▶ [Requirement]
Go through the data below and count every line that has the word "which". Return only the count.

▶ [Input material]
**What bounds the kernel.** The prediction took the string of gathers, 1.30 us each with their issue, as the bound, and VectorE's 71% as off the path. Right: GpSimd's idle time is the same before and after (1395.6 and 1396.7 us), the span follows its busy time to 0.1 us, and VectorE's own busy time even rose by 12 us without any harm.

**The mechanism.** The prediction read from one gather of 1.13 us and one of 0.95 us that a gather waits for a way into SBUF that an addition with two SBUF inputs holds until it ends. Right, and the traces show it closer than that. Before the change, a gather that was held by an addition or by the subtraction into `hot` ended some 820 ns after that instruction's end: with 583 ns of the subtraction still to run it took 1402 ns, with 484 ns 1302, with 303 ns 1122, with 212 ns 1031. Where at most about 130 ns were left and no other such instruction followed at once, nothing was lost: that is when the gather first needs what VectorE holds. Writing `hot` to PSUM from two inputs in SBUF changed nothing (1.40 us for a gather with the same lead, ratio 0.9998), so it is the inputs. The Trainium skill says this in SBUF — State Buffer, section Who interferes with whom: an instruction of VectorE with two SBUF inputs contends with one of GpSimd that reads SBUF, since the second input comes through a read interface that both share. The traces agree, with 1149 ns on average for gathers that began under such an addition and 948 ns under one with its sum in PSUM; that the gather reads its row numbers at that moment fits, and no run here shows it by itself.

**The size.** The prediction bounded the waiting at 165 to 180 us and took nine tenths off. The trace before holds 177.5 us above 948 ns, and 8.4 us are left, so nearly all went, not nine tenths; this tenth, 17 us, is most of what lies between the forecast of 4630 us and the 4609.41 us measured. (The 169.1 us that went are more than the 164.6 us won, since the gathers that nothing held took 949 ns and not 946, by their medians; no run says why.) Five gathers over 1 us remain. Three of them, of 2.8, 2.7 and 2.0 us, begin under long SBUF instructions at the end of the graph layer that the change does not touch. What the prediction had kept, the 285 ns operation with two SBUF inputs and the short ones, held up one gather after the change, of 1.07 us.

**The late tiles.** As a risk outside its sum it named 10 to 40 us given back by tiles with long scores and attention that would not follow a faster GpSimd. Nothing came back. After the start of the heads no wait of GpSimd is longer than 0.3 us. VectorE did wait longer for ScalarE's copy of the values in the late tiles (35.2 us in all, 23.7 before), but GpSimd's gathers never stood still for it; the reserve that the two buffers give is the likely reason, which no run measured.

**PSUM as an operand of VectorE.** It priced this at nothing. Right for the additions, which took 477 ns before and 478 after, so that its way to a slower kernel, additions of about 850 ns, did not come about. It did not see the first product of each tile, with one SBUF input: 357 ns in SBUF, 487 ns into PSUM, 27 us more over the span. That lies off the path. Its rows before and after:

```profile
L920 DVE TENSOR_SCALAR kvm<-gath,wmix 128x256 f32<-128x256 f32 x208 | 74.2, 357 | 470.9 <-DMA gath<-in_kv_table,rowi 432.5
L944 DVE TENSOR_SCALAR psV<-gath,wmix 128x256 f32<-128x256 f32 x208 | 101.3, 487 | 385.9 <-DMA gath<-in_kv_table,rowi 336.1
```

▶ [Response below]
2